モスクワでの無人機による攻撃 ロシア国防省も発表

ロシア国防省は1日、首都モスクワと近郊でウクライナ側が3機の無人機による攻撃を仕掛けこのうち1機が、高層ビルが建ち並ぶビジネス街「モスクワシティ」の一角に墜落したと発表しました。

無人機によって損壊したと伝えられた高層ビルでは、高さ数十メートルのところにある複数の窓が割れて抜け落ち、窓の周りが焼け焦げたように見えます。

周囲には警察や消防の車両が集まり、近くを通る人たちは壊れた所を心配そうに見上げたり、スマートフォンで写真を撮ったりしていました。

被害を受けたビルの隣の建物で働いているという女性は「正直なところ、とても怖い。国がしかるべき対策をとり、同じことが起きないようにしてほしい」と話していました。

ロシア軍艦艇 “ウクライナ軍の無人水上艇から攻撃も撃退”

ロシア国防省は1日、ウクライナ南部クリミアの軍港都市セバストポリから南西340キロの黒海海域で、ロシア軍の艦艇がウクライナ軍の3隻の無人水上艇から攻撃を仕掛けられ、これを撃退したと発表しました。

プーチン大統領の側近、パトルシェフ安全保障会議書記が31日「ウクライナの治安当局は、モスクワやクリミアなどで空や海から多くの無人機で攻撃を仕掛けている」と述べるなど、無人機による攻撃に警戒を強めています。

ウクライナ 東部・南部の攻撃で市民の犠牲広がる

ウクライナでは東部や南部でロシア軍による攻撃が相次ぎ、市民の犠牲が広がっています。

南部ヘルソン州の州都ヘルソンでは、地元の州知事がロシア軍の砲撃で4人が死亡したと明らかにしました。

また東部ハルキウ州でも1日、地元の州知事は、ロシア軍の無人機による攻撃で学校やスポーツ施設などが破壊され1人がけがをしたと発表しました。

ウクライナ アメリカと2国間協定の議論へ

ウクライナ大統領府は、先月30日、ウクライナがNATO=北大西洋条約機構に加盟するまでの安全の保証をめぐる2国間の協定について、アメリカと来週協議を始めると発表しました。

G7=主要7か国は先月、将来的なさらなるロシアの侵略を抑止するためのウクライナへの長期的な安全保障上の支援について協力することなどを盛り込んだ共同宣言を発表していて、アメリカとの協議はこれを受けたものとなります。

ウクライナ大統領府は「NATO加盟が最も信頼できる保証だが、戦争が続いていて同盟に参加できない。
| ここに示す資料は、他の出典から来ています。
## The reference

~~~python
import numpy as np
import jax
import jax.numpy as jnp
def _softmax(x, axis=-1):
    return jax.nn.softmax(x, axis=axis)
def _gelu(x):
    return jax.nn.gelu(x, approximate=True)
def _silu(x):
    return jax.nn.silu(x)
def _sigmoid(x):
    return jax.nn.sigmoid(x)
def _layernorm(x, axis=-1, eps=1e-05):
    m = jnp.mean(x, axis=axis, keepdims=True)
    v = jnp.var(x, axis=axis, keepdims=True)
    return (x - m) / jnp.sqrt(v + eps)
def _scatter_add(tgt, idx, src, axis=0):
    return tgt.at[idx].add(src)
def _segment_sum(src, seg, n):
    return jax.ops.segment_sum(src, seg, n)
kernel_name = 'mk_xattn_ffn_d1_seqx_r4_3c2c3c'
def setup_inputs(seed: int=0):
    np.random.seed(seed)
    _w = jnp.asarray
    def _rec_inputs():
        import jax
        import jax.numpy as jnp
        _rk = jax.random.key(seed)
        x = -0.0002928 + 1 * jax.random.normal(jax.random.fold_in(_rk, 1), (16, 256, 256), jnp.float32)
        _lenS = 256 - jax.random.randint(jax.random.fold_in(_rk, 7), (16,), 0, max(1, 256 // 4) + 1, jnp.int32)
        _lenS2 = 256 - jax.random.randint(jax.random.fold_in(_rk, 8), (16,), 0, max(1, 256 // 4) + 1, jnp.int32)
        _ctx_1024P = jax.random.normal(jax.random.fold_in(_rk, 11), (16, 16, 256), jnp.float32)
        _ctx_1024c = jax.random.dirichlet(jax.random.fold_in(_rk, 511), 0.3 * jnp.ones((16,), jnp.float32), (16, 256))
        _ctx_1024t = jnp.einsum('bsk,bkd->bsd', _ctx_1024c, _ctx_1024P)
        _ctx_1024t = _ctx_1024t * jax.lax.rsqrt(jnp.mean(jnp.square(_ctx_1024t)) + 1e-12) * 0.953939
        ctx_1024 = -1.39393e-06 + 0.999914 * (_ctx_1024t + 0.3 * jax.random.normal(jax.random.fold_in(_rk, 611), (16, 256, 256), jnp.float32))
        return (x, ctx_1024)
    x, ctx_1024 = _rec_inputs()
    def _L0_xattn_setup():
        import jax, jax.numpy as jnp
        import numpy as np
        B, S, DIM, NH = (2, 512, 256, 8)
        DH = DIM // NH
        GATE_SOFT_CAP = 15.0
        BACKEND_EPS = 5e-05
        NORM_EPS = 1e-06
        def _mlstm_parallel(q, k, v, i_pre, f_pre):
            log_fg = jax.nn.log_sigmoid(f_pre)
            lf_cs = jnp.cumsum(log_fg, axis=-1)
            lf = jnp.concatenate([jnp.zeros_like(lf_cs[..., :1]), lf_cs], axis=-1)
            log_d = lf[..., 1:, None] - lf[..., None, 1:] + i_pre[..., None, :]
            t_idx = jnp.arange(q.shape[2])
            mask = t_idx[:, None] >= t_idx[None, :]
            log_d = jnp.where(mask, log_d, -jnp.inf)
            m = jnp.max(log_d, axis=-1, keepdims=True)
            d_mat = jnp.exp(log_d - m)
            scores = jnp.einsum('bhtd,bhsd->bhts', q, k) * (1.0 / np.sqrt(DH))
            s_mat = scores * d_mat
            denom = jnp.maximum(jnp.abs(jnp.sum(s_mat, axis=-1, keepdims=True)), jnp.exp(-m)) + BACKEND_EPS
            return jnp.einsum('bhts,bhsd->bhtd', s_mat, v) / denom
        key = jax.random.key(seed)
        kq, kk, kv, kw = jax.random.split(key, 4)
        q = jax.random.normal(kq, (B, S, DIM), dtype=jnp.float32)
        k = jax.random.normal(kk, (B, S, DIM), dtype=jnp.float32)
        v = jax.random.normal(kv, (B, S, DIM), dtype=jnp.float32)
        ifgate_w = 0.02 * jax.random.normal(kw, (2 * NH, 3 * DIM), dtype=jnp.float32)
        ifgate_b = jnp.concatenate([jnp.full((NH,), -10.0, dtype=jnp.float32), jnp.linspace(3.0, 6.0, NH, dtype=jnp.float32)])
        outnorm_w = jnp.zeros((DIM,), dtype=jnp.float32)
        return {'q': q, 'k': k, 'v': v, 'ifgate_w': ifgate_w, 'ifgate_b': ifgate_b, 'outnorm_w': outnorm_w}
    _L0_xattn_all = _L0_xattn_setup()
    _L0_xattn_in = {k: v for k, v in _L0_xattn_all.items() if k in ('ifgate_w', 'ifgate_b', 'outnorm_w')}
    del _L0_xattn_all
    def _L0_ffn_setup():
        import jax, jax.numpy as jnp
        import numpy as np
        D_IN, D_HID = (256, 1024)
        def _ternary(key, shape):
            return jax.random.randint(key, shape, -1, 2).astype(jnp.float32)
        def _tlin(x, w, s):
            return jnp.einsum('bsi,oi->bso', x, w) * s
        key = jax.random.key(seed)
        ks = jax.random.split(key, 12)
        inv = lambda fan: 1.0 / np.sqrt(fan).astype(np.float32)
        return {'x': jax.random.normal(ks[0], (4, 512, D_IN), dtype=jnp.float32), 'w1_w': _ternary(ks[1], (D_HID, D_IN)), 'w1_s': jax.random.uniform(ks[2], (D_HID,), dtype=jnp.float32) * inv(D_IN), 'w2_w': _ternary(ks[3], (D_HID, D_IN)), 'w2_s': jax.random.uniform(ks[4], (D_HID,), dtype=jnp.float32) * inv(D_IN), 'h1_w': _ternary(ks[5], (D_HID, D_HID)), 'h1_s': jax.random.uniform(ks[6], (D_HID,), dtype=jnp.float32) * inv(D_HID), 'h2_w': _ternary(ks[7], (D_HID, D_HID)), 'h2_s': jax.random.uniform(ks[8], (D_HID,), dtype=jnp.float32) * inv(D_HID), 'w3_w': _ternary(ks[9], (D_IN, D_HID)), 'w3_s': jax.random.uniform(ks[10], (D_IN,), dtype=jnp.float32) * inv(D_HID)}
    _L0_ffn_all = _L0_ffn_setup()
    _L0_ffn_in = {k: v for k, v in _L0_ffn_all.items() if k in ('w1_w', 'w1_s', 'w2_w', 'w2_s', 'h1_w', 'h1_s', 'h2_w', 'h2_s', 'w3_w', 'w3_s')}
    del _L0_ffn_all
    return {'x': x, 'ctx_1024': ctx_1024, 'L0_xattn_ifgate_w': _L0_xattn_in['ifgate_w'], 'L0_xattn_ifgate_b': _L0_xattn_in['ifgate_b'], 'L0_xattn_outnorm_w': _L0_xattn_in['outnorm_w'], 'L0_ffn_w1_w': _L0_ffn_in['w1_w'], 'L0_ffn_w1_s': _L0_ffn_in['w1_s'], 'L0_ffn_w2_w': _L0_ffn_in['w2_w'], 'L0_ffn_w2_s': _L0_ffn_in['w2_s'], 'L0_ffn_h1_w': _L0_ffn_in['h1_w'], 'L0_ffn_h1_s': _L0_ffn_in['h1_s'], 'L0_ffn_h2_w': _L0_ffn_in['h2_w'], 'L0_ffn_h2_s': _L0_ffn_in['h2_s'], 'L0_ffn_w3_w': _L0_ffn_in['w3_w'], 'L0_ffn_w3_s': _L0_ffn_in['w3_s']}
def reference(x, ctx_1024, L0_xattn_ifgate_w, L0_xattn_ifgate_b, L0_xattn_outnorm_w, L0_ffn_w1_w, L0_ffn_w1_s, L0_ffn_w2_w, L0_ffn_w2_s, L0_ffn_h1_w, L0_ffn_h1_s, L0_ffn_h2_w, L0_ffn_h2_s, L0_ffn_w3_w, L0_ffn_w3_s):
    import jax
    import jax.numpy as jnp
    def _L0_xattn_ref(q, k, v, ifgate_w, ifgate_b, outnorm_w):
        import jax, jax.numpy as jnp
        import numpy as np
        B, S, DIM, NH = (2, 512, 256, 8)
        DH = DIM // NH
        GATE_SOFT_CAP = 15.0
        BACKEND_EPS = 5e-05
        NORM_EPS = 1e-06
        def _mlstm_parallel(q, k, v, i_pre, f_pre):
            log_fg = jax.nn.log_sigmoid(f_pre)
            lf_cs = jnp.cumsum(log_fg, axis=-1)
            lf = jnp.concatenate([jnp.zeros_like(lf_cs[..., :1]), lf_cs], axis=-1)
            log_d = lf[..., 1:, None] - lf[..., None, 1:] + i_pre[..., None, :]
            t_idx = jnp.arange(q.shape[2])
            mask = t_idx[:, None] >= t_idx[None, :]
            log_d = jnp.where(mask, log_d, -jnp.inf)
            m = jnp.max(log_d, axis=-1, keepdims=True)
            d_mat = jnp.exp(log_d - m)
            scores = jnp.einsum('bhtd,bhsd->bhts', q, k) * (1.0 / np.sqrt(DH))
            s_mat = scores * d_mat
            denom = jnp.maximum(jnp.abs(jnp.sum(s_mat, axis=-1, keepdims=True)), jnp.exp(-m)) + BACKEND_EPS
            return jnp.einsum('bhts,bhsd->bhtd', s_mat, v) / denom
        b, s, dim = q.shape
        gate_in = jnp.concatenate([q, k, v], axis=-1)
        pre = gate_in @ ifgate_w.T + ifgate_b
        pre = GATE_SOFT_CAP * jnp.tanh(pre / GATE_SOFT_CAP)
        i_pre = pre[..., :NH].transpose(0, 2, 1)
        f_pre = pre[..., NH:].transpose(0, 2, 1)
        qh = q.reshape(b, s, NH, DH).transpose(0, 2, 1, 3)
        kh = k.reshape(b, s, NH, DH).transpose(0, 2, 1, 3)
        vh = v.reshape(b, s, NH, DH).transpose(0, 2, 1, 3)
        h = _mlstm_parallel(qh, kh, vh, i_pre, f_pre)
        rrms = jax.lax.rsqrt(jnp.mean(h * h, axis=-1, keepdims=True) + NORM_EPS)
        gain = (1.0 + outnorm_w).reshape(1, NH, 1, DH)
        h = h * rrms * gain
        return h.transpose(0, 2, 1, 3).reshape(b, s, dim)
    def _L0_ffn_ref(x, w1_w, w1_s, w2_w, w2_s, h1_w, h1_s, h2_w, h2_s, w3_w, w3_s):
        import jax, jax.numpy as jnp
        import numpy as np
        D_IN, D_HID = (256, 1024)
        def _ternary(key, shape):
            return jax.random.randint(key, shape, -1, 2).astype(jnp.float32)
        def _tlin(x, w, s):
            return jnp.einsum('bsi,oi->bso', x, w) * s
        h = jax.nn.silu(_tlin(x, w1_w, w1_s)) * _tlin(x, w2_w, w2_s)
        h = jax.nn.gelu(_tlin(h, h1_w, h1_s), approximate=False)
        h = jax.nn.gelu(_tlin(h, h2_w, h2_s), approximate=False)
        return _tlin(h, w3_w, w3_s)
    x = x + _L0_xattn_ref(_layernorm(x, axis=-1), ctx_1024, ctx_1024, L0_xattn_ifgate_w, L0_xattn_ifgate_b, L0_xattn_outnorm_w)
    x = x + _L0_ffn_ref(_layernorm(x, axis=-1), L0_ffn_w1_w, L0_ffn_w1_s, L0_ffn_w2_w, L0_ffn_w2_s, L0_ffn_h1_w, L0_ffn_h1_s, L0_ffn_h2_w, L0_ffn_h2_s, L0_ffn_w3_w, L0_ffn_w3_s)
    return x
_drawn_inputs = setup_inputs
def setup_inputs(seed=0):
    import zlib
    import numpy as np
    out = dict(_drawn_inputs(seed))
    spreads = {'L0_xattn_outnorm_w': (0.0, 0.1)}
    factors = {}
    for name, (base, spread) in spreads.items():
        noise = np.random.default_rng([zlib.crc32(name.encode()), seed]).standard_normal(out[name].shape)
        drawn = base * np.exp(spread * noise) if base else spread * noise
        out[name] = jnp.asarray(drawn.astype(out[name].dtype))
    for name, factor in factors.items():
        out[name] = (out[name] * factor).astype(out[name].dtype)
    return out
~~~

一方で移行期間の信頼できる保証を確保しなければならない」とするイエルマク大統領府長官のコメントを紹介しています。

モスクワで再び無人機攻撃か

ロシアの首都モスクワのソビャーニン市長は1日、日本時間の1日午前10時前、モスクワに向かって複数の無人機が飛来し「このうち1機が前回と同じ『モスクワシティ』のタワーに墜落した。ビルの21階部分が損壊し150平方メートルほどの範囲でガラスが割れた。けが人は出ていない」とSNSに投稿しました。

複数の高層ビルが建ち並ぶ複合施設の「モスクワシティ」では先月30日にも飛来してきた無人機が墜落して建物の一部が損壊する被害が出たばかりです。
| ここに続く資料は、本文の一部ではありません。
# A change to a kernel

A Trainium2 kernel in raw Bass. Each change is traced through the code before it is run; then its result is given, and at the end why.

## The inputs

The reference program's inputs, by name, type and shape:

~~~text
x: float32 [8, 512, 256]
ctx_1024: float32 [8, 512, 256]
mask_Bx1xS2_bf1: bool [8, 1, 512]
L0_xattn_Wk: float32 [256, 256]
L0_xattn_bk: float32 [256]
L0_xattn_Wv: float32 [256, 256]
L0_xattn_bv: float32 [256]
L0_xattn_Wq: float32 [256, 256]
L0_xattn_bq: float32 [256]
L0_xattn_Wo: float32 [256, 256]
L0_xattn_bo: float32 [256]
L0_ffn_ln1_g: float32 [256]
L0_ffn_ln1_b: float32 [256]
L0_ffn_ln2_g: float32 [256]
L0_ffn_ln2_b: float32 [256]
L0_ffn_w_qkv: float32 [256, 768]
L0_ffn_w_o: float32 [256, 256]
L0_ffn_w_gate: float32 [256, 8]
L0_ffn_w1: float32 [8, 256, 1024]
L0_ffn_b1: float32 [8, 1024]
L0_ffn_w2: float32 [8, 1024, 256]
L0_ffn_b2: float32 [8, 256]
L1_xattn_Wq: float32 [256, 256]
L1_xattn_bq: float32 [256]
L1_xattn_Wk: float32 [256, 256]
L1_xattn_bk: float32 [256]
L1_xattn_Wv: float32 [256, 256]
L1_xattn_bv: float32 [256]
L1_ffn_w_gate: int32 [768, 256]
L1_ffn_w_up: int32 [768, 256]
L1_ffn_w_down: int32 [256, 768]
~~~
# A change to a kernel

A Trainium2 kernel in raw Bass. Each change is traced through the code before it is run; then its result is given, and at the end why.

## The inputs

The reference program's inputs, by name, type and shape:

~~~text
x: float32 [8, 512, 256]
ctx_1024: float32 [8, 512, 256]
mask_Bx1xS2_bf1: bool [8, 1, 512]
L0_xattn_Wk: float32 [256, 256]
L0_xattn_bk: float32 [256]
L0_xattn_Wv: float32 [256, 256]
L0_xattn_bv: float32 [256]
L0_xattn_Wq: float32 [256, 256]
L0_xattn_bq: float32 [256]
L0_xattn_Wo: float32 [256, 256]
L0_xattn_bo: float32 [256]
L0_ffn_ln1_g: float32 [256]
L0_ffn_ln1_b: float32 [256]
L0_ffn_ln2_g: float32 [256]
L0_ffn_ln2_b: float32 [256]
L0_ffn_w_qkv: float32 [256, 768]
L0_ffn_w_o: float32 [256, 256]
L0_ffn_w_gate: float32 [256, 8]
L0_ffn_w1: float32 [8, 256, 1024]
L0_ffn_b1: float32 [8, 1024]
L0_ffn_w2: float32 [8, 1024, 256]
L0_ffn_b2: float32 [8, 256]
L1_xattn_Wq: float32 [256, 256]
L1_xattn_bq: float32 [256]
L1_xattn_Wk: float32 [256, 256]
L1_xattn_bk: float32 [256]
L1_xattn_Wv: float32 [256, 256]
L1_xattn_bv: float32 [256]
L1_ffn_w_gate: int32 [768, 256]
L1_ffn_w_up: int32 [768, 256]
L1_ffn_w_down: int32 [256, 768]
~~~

ウクライナ東部 集合住宅にミサイル攻撃 子ども含む6人死亡

ウクライナ東部のドニプロペトロウシク州のクリビーリフで7月31日、集合住宅などがロシア軍によるミサイル攻撃を受け、地元の知事は子どもを含む6人が死亡したほか、75人がけがをしたと発表しました。

クリビーリフはゼレンスキー大統領の出身地で、ゼレンスキー大統領はSNSで建物が崩れ落ちた映像を公開し、「占領軍は平和な都市や人々を恐怖に陥れ続けている」と強く非難しました。

ロシア 無人機攻撃に警戒強める

ロシアでは首都モスクワでも無人機による攻撃が相次いでいてゼレンスキー大統領が30日「戦争は徐々にロシアの領土に戻りつつある」と述べたほか、ウクライナ空軍のイグナト報道官も「モスクワなどでは常に何かが飛んでおり、戦争と無関係だった人々にも向かってきている」と述べました。
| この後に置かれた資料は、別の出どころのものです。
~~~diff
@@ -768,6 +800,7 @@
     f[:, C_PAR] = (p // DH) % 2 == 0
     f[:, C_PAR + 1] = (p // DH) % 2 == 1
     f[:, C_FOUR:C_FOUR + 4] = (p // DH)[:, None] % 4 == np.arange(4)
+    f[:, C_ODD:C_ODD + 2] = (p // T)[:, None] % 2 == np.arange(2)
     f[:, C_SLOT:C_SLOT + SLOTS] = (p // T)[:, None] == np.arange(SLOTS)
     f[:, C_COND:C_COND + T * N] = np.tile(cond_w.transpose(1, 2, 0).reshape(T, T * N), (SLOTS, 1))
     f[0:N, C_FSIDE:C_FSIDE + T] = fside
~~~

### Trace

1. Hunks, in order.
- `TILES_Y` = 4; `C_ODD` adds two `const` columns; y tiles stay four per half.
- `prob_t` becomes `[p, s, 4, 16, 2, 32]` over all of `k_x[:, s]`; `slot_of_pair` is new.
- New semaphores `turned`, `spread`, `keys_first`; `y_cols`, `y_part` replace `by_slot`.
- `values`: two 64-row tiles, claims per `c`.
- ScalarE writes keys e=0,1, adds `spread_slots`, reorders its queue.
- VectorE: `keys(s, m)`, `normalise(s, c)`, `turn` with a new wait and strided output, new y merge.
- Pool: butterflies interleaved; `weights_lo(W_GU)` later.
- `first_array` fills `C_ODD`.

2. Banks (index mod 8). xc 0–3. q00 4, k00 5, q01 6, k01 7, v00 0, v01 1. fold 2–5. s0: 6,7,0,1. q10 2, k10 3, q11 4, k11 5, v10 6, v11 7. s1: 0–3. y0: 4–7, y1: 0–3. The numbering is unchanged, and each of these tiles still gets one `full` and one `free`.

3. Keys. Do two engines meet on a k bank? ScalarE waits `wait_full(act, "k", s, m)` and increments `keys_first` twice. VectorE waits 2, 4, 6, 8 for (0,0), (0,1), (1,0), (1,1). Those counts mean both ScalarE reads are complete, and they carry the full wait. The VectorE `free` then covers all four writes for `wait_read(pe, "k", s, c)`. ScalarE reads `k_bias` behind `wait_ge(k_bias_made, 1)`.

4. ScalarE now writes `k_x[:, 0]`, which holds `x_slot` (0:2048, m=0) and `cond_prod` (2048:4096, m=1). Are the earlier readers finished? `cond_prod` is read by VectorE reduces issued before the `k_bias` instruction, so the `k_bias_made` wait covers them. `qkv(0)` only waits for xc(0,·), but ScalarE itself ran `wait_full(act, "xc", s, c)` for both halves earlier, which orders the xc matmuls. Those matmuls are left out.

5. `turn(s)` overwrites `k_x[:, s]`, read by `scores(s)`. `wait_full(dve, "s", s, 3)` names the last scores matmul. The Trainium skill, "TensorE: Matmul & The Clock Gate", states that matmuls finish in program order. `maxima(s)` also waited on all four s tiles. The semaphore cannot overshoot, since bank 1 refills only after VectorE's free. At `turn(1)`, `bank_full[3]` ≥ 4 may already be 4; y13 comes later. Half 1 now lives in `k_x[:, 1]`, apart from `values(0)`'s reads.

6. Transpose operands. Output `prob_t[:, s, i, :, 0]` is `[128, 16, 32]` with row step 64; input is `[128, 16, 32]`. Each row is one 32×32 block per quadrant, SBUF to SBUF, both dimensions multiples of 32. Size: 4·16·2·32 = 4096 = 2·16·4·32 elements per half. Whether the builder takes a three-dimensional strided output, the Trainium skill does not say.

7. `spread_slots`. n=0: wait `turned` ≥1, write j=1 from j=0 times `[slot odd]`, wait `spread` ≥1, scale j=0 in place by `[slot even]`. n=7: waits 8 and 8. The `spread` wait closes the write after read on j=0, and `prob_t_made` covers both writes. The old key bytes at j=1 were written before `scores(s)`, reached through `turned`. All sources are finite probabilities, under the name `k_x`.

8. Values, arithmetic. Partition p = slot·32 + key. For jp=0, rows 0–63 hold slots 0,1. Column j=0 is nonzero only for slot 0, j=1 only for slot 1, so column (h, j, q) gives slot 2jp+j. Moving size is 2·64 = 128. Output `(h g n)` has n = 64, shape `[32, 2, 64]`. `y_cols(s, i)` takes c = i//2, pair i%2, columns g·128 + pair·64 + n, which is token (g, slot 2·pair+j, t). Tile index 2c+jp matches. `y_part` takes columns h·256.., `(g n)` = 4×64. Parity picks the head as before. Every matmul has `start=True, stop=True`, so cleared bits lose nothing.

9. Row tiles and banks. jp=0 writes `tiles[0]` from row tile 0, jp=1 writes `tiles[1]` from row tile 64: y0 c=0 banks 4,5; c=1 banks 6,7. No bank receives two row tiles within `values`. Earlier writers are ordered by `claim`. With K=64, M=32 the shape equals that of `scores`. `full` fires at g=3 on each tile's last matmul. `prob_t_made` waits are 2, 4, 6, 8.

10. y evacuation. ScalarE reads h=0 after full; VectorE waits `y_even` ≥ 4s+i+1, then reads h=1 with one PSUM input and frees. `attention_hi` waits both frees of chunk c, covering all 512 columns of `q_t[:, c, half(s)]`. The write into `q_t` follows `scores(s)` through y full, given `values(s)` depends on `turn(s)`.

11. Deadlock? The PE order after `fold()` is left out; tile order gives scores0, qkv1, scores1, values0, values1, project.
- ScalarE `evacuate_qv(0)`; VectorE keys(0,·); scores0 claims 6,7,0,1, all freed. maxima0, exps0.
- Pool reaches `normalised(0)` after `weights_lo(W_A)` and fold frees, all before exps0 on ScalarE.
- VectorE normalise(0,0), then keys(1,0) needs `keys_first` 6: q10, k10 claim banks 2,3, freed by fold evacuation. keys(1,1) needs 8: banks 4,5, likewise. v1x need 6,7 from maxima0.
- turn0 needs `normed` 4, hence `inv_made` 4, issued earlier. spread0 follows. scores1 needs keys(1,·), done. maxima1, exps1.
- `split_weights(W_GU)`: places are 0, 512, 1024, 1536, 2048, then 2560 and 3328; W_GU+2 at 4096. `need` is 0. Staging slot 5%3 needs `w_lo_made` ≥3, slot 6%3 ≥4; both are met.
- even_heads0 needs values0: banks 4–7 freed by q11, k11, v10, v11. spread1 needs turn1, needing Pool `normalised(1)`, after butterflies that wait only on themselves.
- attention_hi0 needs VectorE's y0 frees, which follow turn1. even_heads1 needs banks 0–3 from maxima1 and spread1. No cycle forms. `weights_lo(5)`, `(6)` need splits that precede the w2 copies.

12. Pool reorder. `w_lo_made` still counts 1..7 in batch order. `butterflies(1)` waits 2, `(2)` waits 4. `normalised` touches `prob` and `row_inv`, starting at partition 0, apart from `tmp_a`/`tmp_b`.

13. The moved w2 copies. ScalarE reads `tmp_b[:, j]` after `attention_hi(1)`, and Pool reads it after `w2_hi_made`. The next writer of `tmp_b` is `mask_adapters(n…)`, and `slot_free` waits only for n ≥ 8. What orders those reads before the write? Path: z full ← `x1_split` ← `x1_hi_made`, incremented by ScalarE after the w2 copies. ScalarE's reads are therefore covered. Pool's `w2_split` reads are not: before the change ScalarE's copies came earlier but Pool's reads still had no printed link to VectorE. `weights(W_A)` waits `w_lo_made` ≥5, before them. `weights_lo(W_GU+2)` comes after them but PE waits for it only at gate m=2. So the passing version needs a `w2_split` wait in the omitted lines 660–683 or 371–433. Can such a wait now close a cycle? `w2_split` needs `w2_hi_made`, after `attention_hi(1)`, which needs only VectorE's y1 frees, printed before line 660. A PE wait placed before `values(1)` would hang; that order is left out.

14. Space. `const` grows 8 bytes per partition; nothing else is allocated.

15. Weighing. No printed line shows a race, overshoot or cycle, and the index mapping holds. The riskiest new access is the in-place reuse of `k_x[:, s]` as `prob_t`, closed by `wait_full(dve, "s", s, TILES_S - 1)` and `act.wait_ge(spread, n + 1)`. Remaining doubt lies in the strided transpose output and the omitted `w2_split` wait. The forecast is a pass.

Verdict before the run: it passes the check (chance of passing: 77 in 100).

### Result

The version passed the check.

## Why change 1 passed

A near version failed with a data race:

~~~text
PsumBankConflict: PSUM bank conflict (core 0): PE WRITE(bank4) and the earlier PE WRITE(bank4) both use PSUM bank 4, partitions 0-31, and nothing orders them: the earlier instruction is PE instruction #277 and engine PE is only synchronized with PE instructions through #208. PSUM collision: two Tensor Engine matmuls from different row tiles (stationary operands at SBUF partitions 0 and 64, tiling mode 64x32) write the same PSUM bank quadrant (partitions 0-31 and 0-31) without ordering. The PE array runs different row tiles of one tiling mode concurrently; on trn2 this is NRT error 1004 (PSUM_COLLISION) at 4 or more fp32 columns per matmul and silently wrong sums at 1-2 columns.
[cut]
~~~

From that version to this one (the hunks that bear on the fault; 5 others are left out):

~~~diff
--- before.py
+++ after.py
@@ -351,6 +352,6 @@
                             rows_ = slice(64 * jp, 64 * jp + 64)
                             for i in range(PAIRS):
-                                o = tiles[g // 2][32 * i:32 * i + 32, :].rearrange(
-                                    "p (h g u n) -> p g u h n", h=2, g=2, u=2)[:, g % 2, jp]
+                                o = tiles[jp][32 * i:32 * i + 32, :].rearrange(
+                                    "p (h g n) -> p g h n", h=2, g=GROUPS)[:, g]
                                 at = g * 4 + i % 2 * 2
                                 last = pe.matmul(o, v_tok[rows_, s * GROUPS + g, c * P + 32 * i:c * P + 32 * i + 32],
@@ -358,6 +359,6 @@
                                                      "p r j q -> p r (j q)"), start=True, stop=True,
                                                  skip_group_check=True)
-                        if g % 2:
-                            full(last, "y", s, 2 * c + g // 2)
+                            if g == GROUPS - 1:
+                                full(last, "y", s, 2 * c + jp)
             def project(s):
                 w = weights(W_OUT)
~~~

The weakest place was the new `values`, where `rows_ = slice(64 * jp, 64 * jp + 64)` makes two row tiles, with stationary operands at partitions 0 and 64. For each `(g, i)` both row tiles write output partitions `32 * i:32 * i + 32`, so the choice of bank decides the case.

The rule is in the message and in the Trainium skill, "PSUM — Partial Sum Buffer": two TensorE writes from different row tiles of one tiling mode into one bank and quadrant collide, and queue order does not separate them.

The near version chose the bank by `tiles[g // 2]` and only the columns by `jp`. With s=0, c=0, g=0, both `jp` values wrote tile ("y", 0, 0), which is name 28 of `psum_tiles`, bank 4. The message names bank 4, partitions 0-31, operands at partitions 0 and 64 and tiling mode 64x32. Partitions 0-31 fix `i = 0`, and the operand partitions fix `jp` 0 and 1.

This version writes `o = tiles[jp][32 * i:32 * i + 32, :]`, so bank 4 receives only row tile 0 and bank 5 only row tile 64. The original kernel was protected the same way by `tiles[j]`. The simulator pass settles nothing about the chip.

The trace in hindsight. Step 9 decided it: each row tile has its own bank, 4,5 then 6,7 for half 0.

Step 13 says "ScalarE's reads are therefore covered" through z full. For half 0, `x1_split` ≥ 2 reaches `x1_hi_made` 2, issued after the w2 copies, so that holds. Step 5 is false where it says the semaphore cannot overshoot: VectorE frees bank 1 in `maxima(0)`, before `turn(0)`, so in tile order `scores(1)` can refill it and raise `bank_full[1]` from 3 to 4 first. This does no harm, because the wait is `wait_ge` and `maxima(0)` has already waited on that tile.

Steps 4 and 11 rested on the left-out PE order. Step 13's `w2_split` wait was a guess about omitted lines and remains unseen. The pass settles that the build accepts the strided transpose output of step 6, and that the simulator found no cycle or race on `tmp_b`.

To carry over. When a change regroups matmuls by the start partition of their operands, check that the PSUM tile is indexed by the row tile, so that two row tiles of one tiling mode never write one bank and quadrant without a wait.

これに対しプーチン大統領の側近、パトルシェフ安全保障会議書記は31日、ロシア北西部で行った会議で「ウクライナの治安当局は、欧米の協力を得て、モスクワやクリミアなどで空や海から多くの無人機で攻撃を仕掛けている」と主張しました。

またショイグ国防相も国防省で行った会議で、「ウクライナ軍はこの1か月で2万800人以上の兵士やドイツ製の戦車レオパルト10両などを失った」という見方を示したうえで、「ウクライナは反転攻勢に失敗する中、民間のインフラ施設へのテロ攻撃に集中している」と非難しました。

ロシア側はウクライナがモスクワなどで無人機によるさらなる攻撃を仕掛けるのではないかと、警戒を強めています。

NPT準備委員会で各国がロシアを非難

オーストリアで開かれている世界の核軍縮を目指すNPT=核拡散防止条約の準備委員会では、ウクライナへの軍事侵攻を続けるロシアが核兵器による威嚇を繰り返し、隣国ベラルーシへの核兵器の配備も進めているとされることに、各国からの非難が相次ぎました。

このうちアメリカの代表は「ロシアによる無責任な核をめぐる主張や原子力発電所での無謀な行動が続いている。NPTの取り決めの核心や核抑制のシステムを脅かしている」と訴えました。

また、ロシアが同盟関係にあるベラルーシに戦術核兵器の配備を進めていると主張していることについて、隣国のリトアニアの代表は「ベラルーシへのあらゆる種類の核兵器の配備はNPTのもとの国際公約違反だ。ロシアの行動は新たな挑発であり、世界の安全保障をさらに危うくしている」と非難しました。

これに対してベラルーシの代表は「ベラルーシとロシアは核兵器のない世界に向けて取り組む国際社会の努力を共有している」と述べるにとどまり、核兵器の配備には一切言及しませんでした。

戦闘で負傷の兵士 車いすバスケの大会へ

ロシアの軍事侵攻が続くウクライナでは、戦闘で負傷して足を失うなどした兵士たちがリハビリや社会参加の一環として、さまざまなスポーツに取り組んでいます。

こうした中、首都キーウの体育館で31日、負傷した兵士たちで作る車いすバスケットボールのウクライナ代表チームが、来月、ドイツのデュッセルドルフで開かれる戦争で負傷した兵士のための国際スポーツ大会への出場に向けて練習を行いました。

選手の1人でウクライナ東部のイジュームでロシア軍の攻撃によって右足のひざから下を失ったボフダン・ヤローツキーさんは(32)「今の目標は、ベストを尽くして仲間とともにいい結果を出すことです。大会は非常に厳しいでしょうし、本当の実力を示すにためには、学ぶべきことがたくさんあります」と話し、大会本番へ意欲を高めていました。